La définition de cet amour peut néanmoins être discutée puisqu’il s’agit exclusivement d’attirance physique d’un pudibond coincé pour une femme trop belle et trop libre. Le côté nunuche de la dame, qui fait la cuisine et la vaisselle, est partiellement expliqué par sa véritable nature. Admettons. Mais la libération de la femme n’était clairement pas d’actualité au début des années 50.

Pour les curieux et les lettrés, Michel Desimon, illustrateur et postfacier du CLA, nous explique avec précision et références que Farmer a, dans son roman, repris et réinterprété le mythe de Lilith d’après le Talmud.

Pour conclure, ce roman doit être lu parce que c’est un classique incontournable du genre, mais avec la distance imposée par cet autre temps où il a été écrit.

Hervé Thiellement

LA CRITIQUE DE STÉPHANE PONS

Réédition utile au format de poche, ce texte était depuis longtemps introuvable à moins de se référer à la belle édition Terre de Brume (moyen format) de 2005. Ce Folio SF en reprend d’ailleurs la traduction de Michel Deutsch révisée par Nadia Fisher.

Les différences avec la première traduction publiée au CLA (Opta, 1968) et maintes fois reprise par J’ai Lu (1974, 76, 84, 90 & 93) sont à la marge. Tout juste remarque-t-on une volonté d’énergiser le récit en le rendant plus fluide. Ainsi et par exemple, « Il doit bien y avoir une issue » remplace utilement « il doit bien y avoir une porte de sortie ». Par contre, on n’est pas certain que « Et quel était cet endroit ? » soit plus porteur de sens que « Et où était-il ? ». Bref, les exemples sont multiples, les différences minimes et le travail de révision de Nadia Fisher n’est ni une trahison sur le fond, ni un grand chamboulement sur la forme.

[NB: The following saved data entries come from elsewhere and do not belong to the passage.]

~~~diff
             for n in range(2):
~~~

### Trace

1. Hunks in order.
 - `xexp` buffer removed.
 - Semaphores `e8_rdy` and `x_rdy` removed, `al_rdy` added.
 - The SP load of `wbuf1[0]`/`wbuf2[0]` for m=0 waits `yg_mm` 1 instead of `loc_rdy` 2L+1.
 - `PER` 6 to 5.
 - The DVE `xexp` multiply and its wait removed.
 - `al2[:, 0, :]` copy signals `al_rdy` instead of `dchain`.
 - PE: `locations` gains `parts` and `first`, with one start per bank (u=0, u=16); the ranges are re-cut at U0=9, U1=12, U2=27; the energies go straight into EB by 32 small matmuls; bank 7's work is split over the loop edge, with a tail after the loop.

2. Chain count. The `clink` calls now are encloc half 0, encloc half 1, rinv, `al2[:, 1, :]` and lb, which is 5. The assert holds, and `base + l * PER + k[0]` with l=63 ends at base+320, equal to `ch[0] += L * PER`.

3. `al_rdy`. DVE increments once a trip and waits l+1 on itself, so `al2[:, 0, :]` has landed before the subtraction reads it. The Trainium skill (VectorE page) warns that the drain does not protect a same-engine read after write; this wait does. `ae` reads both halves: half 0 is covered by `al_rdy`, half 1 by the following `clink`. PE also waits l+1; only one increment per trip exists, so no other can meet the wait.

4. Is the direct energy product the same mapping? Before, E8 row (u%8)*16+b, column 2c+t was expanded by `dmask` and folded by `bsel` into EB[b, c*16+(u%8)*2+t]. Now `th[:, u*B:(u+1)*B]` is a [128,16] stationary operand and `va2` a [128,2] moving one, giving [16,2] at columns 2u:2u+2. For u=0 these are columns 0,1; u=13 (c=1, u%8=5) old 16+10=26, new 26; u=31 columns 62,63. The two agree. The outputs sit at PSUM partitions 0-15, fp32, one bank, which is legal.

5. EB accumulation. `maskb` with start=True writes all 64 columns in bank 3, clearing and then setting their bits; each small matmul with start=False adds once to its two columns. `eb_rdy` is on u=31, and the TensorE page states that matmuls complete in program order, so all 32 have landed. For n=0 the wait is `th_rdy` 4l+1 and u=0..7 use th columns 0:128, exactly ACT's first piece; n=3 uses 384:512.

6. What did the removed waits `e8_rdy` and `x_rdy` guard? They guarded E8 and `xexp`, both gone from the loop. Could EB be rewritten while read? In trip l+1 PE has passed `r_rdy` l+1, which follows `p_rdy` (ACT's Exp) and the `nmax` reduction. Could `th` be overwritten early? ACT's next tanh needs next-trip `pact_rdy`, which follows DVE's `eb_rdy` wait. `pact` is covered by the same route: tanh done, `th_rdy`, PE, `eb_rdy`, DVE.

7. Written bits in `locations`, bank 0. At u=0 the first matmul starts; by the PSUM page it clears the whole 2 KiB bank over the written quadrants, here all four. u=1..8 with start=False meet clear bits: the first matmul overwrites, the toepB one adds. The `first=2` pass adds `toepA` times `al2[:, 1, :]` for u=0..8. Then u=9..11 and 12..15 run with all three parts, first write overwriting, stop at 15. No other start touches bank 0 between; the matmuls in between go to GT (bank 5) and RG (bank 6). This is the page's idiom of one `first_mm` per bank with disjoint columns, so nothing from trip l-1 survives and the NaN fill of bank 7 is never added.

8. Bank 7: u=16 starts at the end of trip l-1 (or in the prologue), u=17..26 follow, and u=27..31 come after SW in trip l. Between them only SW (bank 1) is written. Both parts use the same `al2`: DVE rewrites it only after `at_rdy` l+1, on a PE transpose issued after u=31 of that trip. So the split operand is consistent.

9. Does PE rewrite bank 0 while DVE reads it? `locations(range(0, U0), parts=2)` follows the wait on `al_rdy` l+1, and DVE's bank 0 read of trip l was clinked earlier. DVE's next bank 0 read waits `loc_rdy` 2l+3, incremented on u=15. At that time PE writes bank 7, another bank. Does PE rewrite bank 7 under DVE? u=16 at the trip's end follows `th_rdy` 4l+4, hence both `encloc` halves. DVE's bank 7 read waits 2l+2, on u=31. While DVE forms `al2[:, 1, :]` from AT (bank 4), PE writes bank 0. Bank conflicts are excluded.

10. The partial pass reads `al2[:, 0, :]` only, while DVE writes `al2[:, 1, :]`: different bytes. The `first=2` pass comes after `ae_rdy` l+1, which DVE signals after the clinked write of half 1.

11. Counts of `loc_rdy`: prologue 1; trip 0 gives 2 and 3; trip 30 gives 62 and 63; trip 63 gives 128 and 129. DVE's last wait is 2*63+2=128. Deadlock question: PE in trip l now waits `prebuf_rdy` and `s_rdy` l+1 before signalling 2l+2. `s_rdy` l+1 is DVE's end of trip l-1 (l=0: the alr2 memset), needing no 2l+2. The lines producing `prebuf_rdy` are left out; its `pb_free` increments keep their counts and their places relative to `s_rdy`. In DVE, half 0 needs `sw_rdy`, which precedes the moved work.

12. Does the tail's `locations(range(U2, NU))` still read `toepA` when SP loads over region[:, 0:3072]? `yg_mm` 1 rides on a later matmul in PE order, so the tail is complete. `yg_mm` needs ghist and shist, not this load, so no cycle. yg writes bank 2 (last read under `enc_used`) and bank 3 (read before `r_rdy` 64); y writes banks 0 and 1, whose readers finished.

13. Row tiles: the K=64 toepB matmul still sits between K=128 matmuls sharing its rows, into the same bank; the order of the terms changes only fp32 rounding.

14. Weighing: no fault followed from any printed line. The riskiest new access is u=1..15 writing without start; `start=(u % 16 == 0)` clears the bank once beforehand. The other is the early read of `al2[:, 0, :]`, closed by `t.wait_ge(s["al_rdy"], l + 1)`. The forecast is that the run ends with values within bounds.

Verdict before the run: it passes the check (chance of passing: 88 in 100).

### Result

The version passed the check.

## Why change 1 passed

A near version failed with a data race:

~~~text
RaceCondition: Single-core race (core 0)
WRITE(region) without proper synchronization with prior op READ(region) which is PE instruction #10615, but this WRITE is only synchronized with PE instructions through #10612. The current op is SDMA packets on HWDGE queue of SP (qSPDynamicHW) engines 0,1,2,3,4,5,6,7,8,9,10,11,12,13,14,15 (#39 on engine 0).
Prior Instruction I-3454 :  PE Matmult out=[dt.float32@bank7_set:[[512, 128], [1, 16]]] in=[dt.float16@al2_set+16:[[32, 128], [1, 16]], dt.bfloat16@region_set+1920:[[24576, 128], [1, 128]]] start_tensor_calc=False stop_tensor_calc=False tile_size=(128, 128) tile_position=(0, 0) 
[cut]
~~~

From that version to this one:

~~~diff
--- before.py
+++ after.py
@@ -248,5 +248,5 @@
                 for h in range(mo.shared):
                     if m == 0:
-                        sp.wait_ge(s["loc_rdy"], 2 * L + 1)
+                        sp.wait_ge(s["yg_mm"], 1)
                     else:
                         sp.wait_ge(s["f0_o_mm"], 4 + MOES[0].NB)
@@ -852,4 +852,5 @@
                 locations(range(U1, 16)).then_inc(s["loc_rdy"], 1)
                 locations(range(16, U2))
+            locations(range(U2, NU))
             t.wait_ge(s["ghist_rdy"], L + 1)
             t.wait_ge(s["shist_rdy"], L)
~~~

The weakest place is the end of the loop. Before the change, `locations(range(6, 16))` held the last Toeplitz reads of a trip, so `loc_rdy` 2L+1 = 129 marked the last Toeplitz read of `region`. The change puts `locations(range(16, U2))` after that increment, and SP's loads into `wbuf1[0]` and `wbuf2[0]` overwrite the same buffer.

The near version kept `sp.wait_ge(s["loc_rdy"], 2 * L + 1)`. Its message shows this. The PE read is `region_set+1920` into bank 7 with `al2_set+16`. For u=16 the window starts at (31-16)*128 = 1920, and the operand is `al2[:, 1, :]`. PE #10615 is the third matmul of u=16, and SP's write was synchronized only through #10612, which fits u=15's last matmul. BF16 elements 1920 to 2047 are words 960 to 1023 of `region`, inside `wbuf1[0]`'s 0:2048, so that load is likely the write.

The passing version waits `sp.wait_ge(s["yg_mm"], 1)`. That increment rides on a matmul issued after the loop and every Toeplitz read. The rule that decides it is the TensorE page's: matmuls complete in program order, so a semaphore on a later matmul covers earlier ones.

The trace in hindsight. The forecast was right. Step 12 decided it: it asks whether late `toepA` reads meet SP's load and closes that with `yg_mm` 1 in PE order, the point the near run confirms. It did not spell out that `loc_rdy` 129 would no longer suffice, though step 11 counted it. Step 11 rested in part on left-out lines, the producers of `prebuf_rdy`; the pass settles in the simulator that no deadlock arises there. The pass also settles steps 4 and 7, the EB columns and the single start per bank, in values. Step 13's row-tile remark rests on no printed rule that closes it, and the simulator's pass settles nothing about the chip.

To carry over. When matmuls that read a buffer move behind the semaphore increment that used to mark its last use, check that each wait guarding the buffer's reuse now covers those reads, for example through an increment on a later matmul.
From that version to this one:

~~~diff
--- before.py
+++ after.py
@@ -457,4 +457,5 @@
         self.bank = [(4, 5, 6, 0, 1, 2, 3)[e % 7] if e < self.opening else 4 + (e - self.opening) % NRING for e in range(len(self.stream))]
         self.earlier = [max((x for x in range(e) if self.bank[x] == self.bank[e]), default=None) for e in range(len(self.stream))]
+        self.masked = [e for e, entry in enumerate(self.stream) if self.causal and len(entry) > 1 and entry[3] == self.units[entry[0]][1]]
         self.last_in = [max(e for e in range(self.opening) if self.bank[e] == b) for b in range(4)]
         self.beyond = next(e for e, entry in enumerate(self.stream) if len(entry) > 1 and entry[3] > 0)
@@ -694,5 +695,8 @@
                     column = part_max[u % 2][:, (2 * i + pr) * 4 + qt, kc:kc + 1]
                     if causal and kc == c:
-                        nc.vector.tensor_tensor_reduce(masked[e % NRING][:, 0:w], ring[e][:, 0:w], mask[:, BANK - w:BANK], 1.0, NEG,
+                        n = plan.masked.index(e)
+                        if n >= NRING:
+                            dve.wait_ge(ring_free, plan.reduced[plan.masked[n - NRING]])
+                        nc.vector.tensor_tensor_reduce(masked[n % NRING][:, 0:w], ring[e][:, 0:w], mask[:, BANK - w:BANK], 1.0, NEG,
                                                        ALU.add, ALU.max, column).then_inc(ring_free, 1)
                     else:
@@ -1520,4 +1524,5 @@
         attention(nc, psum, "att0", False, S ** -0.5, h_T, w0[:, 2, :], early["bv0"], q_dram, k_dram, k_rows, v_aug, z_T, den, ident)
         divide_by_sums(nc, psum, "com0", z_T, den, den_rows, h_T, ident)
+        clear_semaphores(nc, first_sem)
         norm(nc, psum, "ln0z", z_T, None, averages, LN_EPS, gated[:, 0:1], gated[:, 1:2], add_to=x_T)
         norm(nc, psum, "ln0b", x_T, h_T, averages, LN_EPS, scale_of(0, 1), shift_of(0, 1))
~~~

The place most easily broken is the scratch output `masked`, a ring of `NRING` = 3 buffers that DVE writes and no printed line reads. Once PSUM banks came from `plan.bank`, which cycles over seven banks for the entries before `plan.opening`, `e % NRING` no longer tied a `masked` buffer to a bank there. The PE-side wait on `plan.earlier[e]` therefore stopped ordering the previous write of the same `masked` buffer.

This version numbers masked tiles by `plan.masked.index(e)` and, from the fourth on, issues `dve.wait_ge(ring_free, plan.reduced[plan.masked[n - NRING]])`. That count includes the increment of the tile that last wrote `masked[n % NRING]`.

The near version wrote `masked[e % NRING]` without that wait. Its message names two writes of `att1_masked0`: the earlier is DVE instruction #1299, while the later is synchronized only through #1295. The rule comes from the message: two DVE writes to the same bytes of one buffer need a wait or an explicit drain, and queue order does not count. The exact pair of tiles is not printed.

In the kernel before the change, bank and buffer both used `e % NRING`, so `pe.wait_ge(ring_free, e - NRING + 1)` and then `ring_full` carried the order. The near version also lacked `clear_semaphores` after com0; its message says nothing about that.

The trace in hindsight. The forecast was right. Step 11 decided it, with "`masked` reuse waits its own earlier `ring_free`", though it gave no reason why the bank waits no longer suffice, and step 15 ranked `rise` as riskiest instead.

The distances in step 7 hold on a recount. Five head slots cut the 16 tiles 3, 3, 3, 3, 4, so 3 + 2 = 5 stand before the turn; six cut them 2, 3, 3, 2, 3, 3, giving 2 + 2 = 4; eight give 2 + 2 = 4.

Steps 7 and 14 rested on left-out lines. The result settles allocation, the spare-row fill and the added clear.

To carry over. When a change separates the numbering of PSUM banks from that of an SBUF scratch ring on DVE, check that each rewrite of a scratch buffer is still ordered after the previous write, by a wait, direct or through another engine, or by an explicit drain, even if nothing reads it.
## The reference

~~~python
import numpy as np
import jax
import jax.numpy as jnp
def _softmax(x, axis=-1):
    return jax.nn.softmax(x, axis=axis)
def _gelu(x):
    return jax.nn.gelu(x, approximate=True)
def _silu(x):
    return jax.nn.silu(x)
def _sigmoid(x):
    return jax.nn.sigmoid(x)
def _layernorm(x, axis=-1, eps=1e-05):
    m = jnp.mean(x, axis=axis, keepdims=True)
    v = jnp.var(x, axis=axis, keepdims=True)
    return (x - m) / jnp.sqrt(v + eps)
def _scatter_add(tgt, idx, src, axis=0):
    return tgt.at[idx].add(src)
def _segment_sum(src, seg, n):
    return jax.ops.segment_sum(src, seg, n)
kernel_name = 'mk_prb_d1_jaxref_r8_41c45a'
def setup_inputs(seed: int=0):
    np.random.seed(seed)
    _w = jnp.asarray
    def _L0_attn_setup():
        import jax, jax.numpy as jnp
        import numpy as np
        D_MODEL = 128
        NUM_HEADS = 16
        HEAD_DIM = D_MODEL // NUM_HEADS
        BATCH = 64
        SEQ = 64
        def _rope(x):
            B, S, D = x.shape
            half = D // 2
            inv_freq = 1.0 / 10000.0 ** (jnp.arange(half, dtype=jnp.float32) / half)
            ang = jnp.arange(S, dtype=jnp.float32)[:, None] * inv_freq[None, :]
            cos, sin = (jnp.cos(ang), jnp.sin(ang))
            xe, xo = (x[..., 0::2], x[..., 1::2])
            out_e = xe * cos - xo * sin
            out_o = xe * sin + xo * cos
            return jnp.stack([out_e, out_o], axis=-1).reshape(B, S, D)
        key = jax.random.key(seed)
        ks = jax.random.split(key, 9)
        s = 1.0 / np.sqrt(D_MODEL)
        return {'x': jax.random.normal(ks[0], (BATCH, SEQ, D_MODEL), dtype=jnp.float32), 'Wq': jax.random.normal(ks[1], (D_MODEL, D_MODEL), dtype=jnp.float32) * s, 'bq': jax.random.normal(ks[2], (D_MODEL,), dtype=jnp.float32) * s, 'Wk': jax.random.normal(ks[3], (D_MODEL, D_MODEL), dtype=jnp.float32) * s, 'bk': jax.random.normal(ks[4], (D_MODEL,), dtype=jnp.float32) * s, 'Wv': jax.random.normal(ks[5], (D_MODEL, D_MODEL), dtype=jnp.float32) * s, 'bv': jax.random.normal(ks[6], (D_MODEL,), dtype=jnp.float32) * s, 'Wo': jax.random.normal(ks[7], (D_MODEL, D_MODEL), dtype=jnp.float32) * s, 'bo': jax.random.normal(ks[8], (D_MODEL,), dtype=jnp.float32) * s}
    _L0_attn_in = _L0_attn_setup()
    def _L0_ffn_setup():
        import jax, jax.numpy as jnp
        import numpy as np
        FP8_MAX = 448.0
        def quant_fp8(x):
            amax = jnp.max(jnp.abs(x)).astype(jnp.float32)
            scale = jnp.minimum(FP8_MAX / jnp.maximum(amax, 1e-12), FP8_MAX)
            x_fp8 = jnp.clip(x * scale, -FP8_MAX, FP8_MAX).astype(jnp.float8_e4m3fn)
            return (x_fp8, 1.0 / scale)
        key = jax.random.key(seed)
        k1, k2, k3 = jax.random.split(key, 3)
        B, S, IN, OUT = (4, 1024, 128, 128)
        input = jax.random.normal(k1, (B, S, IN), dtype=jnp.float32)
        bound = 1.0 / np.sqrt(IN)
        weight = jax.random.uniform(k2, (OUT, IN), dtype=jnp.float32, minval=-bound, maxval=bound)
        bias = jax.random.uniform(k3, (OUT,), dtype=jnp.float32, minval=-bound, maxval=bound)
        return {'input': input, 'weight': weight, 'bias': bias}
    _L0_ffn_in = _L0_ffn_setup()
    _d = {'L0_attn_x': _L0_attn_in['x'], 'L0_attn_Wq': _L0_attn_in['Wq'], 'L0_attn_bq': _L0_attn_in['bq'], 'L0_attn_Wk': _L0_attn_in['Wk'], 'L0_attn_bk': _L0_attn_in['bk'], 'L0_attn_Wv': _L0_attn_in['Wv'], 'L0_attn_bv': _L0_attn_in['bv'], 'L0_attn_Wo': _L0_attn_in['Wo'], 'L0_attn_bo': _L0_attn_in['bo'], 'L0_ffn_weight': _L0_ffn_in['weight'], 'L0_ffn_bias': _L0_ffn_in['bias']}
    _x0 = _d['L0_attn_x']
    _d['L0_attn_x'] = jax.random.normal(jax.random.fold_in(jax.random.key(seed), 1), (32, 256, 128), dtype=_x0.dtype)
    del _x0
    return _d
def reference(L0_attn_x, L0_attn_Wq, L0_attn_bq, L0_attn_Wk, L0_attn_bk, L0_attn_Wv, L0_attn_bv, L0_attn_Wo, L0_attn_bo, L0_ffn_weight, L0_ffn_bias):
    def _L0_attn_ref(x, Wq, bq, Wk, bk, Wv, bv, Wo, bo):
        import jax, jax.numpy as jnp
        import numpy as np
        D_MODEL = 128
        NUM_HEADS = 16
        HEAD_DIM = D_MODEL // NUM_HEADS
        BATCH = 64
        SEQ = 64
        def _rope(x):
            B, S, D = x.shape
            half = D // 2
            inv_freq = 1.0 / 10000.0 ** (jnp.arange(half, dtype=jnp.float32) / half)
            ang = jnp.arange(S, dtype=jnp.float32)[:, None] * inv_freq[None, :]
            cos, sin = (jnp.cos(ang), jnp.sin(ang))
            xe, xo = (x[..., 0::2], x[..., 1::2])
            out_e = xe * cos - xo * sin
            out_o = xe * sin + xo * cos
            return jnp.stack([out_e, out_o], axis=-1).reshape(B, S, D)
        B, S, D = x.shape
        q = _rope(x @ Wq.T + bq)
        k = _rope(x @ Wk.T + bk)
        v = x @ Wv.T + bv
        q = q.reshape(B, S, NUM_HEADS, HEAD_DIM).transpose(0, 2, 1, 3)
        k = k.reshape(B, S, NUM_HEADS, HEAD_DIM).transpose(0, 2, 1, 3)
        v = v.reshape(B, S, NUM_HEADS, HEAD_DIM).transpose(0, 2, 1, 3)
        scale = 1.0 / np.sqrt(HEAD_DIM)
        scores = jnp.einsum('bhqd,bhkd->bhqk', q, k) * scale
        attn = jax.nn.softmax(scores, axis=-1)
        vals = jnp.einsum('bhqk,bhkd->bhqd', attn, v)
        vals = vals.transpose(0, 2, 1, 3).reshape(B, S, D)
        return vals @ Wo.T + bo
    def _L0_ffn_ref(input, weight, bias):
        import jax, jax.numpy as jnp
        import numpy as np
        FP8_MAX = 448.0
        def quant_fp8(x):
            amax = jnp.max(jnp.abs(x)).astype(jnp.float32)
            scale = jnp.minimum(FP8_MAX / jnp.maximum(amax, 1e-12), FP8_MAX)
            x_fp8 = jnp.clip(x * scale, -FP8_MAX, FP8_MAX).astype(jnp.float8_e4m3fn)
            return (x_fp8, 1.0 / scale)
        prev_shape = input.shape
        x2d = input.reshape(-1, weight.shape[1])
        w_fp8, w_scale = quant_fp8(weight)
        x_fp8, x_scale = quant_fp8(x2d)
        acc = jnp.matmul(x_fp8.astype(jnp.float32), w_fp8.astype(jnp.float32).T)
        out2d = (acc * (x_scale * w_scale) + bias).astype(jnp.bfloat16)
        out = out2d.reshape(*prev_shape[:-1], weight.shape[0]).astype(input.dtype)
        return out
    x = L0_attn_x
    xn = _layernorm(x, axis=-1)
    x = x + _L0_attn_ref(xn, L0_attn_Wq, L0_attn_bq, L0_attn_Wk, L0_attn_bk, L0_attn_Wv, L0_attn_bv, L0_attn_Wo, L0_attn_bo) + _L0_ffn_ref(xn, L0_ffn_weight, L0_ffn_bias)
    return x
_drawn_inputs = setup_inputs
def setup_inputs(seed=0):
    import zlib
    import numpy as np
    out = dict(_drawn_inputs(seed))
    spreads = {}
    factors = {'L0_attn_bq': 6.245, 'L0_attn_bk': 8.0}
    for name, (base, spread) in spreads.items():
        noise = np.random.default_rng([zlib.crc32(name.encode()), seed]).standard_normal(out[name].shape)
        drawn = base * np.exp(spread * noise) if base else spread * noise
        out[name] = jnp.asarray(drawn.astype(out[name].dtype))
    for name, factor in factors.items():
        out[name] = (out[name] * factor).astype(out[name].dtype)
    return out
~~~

Un peu d’histoire maintenant ! Depuis 1961, « Les Amants Étrangers » de Philip José Farmer se balade avec une réputation sulfureuse de « roman SF sexuel ». Autant le dire tout de suite, la réputation mythique a pris du plomb dans l’aile. Certes, l’histoire d’amour entre Hal Yarrow, un terrien un rien complexé et la belle Jeannette, la séduisante alien, était novatrice, voire provocatrice en son temps.
Partant, aujourd’hui, l’intérêt du roman n’est plus dans l’acte charnel évoqué ou décrit. La New Wave est passée par là, Moorcock, Aldiss, Spinrad, Ballard et Cie ont longuement défriché le terrain, l’écrivain américain John Boyd aussi (chez lui, les plantes extraterrestres violent le premier humain passant à portée de tubercule !) et de nombreux auteurs ont depuis longtemps mis sous l’éteignoir le puritanisme qui rampait sous les cinquante premières années de la SF anglo-saxonne.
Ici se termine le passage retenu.